Records supplied Block Start
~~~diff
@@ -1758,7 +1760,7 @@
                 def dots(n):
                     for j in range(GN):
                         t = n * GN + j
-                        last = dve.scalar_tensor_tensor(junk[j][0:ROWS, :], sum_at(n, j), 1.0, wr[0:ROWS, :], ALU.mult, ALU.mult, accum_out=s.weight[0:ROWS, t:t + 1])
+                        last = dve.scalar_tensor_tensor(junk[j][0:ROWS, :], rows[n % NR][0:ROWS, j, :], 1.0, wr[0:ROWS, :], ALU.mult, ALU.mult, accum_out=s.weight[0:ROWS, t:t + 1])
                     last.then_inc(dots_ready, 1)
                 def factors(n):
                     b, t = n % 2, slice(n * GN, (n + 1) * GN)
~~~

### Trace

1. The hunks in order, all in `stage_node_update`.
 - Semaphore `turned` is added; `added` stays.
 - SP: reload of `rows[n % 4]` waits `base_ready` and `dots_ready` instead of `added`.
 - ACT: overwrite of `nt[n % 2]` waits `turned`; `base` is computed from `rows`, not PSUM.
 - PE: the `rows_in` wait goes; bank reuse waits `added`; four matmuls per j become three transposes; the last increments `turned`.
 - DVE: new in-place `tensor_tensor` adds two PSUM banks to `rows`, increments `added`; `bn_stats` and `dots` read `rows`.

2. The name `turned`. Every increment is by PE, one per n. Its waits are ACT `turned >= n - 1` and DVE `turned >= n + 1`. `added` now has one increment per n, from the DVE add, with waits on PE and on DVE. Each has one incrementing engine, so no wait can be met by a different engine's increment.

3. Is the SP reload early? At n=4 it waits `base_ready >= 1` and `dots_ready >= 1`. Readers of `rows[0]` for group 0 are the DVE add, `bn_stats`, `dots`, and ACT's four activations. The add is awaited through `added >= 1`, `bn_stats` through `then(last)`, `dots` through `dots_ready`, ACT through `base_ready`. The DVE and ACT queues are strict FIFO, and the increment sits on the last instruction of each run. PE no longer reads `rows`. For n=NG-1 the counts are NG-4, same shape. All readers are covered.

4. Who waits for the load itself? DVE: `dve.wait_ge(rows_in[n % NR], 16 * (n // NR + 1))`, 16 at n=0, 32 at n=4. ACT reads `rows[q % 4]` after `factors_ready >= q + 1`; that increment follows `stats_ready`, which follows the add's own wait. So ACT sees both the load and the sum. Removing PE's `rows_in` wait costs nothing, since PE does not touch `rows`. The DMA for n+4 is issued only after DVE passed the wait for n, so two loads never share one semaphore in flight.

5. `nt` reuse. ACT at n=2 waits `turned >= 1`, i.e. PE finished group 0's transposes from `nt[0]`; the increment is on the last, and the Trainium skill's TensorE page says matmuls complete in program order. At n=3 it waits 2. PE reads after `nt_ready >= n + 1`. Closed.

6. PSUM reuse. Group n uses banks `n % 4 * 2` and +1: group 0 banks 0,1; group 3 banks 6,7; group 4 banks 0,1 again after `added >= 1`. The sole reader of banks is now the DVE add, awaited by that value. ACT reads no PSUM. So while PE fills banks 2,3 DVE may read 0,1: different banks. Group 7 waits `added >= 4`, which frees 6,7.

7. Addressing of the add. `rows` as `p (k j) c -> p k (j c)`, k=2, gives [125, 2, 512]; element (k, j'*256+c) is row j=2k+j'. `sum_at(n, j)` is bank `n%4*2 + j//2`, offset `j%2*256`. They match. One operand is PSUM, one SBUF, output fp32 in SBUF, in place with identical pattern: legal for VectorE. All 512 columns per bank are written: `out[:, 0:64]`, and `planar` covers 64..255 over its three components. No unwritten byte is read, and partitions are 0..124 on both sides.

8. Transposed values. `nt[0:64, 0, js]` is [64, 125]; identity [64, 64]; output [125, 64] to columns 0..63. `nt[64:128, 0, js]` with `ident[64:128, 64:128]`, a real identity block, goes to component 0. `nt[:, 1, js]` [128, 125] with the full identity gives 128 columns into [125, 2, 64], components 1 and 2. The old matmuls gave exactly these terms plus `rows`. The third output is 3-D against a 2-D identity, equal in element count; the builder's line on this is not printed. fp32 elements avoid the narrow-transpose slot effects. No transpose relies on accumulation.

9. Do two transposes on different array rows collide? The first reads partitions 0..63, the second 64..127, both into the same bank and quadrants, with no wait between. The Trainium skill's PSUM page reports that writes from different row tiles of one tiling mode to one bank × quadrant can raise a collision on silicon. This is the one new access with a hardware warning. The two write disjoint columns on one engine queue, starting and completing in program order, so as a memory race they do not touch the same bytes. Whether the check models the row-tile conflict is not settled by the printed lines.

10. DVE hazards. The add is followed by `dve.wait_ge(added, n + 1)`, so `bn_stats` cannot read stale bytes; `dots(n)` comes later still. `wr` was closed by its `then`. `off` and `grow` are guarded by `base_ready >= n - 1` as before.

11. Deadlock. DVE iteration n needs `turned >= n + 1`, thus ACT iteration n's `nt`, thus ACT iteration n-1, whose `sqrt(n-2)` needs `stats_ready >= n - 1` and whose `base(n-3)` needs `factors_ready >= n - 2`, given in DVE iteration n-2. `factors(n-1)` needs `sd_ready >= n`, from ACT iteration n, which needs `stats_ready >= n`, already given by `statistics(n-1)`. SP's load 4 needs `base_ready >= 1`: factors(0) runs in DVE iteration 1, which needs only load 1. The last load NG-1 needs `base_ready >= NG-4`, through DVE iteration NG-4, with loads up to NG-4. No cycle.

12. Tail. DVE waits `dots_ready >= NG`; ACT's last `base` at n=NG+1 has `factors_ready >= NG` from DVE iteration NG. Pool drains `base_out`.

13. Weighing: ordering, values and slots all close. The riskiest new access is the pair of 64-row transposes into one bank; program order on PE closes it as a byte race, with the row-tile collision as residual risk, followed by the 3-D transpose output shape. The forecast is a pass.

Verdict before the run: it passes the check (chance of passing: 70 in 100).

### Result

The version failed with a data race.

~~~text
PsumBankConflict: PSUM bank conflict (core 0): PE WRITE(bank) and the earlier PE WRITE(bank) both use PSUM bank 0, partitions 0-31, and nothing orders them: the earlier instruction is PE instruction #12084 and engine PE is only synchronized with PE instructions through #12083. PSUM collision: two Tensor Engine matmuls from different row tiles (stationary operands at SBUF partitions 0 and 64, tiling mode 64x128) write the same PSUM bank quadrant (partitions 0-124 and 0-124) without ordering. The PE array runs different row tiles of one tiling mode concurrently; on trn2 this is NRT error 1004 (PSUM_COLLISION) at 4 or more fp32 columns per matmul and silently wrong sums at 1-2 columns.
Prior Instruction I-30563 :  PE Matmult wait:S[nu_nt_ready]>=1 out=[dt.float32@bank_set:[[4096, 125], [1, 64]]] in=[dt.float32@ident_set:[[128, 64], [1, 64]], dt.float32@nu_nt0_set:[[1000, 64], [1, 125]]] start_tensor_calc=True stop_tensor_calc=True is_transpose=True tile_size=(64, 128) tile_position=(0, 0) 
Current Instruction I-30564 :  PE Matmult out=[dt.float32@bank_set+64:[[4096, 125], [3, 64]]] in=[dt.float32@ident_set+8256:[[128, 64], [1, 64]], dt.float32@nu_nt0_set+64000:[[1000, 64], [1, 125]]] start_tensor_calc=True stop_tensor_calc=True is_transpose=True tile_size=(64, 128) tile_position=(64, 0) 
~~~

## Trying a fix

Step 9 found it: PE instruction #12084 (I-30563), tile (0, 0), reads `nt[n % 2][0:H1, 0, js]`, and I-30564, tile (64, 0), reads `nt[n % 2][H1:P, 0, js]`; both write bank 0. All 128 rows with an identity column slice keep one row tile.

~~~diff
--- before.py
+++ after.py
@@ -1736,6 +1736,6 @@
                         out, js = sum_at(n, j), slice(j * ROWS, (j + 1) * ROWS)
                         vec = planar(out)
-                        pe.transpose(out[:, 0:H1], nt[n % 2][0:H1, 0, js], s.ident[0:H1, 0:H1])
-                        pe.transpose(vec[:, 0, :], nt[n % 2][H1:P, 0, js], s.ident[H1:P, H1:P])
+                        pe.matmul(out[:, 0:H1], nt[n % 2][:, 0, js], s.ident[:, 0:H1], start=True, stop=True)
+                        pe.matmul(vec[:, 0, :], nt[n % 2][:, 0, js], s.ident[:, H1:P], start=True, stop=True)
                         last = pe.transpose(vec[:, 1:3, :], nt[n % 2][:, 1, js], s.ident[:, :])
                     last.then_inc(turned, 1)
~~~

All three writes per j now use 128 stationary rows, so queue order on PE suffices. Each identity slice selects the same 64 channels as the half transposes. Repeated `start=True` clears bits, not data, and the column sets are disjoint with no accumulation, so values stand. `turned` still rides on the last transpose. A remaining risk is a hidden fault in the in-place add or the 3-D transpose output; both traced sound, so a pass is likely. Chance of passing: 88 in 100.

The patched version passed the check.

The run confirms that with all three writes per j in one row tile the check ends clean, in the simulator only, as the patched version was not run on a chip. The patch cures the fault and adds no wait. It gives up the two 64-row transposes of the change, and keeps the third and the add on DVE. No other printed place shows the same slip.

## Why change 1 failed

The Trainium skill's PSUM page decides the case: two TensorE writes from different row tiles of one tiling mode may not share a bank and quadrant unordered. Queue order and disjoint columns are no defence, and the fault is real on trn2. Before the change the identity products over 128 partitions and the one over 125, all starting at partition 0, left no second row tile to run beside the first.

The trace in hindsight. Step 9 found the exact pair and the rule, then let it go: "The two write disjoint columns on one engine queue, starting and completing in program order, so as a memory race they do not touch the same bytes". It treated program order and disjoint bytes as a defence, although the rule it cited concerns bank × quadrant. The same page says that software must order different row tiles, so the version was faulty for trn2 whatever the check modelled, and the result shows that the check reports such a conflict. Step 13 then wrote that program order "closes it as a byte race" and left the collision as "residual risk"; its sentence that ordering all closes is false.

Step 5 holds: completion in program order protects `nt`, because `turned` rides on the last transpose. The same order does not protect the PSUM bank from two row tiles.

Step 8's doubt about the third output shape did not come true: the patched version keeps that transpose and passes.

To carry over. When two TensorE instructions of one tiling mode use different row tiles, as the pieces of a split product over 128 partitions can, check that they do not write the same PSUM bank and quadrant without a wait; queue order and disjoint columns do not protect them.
Records supplied Block End
(Your objective): Search the listing for the word "banks", and copy every line in which it is found.

(Exercise result):
 - DVE: new in-place `tensor_tensor` adds two PSUM banks to `rows`, increments `added`; `bn_stats` and `dots` read `rows`.
6. PSUM reuse. Group n uses banks `n % 4 * 2` and +1: group 0 banks 0,1; group 3 banks 6,7; group 4 banks 0,1 again after `added >= 1`. The sole reader of banks is now the DVE add, awaited by that value. ACT reads no PSUM. So while PE fills banks 2,3 DVE may read 0,1: different banks. Group 7 waits `added >= 4`, which frees 6,7.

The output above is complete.